INSTRUCTIONS TO FOLLOW |
Below are the entries to work from; restate word for word the portion that opens with the line containing "L0_xattn_wk: float32 [256, 256]" and closes with the line containing "L0_ffn_Wv: float32 [256, 256]", keeping both.

(Items from a dataset)
§

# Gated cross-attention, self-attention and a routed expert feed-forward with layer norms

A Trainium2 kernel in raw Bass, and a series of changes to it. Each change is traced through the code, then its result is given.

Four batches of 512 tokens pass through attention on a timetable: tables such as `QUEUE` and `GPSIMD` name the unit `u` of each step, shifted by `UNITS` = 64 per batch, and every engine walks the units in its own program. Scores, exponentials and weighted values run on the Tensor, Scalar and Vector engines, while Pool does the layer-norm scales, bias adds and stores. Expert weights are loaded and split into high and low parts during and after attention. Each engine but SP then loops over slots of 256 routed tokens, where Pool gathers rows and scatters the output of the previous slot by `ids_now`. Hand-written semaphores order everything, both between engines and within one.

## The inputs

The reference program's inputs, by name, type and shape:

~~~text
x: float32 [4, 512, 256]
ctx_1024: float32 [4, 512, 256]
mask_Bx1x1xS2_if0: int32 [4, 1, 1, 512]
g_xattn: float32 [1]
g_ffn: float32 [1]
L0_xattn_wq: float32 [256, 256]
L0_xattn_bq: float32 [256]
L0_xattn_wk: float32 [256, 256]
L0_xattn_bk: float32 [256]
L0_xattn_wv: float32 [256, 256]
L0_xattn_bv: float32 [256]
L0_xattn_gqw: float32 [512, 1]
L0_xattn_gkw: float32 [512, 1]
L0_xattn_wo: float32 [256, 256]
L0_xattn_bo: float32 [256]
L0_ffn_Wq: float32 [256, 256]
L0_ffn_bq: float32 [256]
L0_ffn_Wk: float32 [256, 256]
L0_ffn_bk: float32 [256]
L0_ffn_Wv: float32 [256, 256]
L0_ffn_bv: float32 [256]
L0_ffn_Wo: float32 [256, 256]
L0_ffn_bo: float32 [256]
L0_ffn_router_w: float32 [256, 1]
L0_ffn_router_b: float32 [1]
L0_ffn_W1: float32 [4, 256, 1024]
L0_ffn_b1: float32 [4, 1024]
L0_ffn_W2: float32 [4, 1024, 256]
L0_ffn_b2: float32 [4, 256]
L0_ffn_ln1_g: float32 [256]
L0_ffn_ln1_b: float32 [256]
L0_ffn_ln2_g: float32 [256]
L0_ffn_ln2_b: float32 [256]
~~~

§

OUTPUT OF THE EXERCISE |
L0_xattn_wk: float32 [256, 256]
L0_xattn_bk: float32 [256]
L0_xattn_wv: float32 [256, 256]
L0_xattn_bv: float32 [256]
L0_xattn_gqw: float32 [512, 1]
L0_xattn_gkw: float32 [512, 1]
L0_xattn_wo: float32 [256, 256]
L0_xattn_bo: float32 [256]
L0_ffn_Wq: float32 [256, 256]
L0_ffn_bq: float32 [256]
L0_ffn_Wk: float32 [256, 256]
L0_ffn_bk: float32 [256]
L0_ffn_Wv: float32 [256, 256]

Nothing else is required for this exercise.